Mahapatih Hajj Al Ahmad bertugas mendampingi sang Raja Majapahit yang saat itu dijabat oleh Hayam Wuruk. Hayam Wuruk merupakan Raja Majapahit yang berasal dari bagian barat pulau Jawa, sebab nama Hayam adalah bahasa dari tanah Jawa bagian barat. Perlu diingat bahwa bahasa lokal untuk "Hayam" adalah "Pithik" yang artinya adalah ayam yang masih kecil. Sementara Hajj Al Ahmad sendiri, sesuai dengan postur tubuhnya yang tinggi, besar dan berhidung mancung kemudian dikenal sebagai "Gajah" Mada (juga sebagai plesetan lidah lokal dari nama Hajj Al Ahmad).

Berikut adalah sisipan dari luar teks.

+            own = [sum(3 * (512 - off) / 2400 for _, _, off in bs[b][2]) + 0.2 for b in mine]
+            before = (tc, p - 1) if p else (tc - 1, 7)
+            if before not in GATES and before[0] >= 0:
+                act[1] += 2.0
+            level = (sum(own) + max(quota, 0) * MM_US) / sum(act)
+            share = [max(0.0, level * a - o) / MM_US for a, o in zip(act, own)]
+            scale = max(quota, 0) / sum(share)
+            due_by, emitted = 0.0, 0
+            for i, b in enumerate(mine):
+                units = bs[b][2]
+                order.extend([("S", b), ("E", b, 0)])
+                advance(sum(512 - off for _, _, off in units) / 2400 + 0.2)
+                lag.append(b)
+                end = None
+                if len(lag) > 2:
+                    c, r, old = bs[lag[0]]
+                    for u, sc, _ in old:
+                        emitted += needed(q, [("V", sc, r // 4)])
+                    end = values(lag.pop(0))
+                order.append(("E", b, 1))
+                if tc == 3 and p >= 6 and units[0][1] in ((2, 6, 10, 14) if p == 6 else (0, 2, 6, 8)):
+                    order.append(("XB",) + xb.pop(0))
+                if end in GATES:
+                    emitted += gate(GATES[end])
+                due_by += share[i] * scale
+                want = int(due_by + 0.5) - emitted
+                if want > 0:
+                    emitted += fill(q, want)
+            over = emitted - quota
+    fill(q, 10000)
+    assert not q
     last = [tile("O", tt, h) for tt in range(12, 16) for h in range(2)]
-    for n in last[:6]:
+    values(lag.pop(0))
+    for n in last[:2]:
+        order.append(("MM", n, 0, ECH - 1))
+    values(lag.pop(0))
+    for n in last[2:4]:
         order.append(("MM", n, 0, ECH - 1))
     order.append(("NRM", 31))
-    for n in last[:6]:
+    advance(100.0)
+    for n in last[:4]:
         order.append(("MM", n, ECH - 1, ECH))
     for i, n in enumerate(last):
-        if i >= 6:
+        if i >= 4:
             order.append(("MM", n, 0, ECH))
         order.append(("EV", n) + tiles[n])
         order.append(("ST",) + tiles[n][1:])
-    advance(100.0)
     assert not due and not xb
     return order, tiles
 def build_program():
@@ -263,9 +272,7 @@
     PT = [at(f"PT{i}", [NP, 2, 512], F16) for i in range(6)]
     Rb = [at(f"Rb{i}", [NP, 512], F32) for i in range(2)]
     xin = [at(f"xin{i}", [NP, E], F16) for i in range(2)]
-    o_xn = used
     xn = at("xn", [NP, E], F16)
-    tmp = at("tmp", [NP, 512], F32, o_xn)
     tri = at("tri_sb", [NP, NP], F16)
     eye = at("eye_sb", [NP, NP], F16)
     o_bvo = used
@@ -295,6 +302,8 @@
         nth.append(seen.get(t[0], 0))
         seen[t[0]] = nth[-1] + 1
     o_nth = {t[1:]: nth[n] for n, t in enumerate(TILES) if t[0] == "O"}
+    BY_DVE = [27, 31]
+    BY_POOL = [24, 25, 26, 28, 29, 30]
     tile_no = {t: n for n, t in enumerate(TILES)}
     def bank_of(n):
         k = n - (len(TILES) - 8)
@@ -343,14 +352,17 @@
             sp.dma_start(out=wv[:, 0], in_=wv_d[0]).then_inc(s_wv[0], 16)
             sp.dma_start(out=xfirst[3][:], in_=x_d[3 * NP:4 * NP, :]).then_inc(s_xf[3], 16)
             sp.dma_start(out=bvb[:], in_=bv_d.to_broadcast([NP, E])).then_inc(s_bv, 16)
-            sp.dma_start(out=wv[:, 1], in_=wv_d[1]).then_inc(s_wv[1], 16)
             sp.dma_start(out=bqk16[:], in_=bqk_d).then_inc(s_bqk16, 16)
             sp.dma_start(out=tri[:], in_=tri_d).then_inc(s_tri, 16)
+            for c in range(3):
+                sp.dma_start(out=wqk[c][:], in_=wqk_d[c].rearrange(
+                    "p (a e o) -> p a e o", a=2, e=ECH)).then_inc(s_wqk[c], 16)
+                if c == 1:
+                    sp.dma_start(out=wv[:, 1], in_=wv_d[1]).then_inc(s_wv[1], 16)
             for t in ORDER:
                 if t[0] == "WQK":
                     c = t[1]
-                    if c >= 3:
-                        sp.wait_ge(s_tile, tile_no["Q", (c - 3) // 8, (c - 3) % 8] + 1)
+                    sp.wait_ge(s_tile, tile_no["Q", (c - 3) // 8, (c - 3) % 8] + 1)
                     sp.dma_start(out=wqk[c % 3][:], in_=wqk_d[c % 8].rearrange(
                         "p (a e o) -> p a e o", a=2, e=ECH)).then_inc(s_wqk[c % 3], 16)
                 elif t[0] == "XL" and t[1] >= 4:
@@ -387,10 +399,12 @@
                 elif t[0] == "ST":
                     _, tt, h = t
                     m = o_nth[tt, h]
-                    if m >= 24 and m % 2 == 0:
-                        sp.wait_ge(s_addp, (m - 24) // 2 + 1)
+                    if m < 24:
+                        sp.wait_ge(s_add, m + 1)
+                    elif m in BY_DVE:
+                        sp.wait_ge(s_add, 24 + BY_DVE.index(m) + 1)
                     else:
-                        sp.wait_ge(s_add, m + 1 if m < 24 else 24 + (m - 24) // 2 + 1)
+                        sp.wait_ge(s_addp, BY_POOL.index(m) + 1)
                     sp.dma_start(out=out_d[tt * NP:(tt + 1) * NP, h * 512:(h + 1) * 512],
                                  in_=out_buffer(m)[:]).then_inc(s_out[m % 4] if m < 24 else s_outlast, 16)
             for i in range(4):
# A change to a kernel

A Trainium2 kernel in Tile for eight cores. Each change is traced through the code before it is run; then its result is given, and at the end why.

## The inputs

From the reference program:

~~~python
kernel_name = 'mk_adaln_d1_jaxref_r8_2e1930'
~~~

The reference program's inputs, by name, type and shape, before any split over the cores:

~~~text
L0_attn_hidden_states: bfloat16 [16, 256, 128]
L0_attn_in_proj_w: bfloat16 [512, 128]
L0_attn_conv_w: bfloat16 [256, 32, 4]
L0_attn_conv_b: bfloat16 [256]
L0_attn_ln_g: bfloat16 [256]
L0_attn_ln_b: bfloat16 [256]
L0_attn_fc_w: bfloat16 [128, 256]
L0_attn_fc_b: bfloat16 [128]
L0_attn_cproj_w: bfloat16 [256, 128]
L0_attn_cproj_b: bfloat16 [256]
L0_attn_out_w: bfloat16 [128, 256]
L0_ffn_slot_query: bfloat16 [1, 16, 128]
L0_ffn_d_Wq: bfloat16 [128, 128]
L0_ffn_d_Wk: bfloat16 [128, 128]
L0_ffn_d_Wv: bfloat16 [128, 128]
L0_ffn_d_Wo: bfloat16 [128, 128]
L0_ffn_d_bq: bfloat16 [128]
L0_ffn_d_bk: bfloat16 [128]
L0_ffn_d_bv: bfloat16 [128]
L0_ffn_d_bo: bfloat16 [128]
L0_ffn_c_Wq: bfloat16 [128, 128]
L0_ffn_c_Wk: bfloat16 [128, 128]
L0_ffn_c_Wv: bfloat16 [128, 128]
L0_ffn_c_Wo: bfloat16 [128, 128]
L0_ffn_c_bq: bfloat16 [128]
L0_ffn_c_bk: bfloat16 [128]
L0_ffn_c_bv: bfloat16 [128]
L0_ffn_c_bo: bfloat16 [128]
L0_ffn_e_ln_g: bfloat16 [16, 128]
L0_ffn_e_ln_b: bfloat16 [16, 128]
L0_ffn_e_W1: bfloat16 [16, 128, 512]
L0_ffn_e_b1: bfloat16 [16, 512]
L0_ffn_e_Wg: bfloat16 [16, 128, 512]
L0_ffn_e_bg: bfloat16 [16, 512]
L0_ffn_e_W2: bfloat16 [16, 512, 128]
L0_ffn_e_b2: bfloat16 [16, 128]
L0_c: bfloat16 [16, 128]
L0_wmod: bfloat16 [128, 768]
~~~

Pada suatu saat di tahun 1357, saat akan dilakukannya pengukuhan Hayam Wuruk sebagai Raja Majapahit, Hajj Al Ahmad sebagai seorang pendatang dengan latar belakang pemahaman yang berbeda berusaha untuk mengubah keyakinan Hayam Wuruk. Proses perubahan ini menjadi pertentangan bathin sang Raja dan dalam beberapa kitab digambarkan sebagai Perang Bubat. Ini ditegaskan dengan tidak pernah ada kepastian dimana gerangan "Bubat" itu berada secara fisik. Jadi kemungkinan besar "Perang Bubat" adalah sebuah istilah untuk menggambarkan kegalauan hati Hayam Wuruk yang juga menyangkut nasib Majapahit ke depan.

Seperti diketahui umum "Perang Bubat" ini dimenangkan oleh keyakinan yang ditanamkan oleh pihak Hajj Al Ahmad dan dengan sendirinya membatalkan pemberian Pitaloka sebagai Citraresmi Maharaja Nusantara kepada Hayam Wuruk. Sementara pengaruh "Rama" yang digambarkan sebagai Sri Baduga Maharaja (mungkinkah Baduga berarti orang yang melantik? jadi Sri Baduga Maharaja adalah berati orang yang melantik Maharaja) gagal mempertahankan kepercayaan ataupun tradisi lokal Nusantara.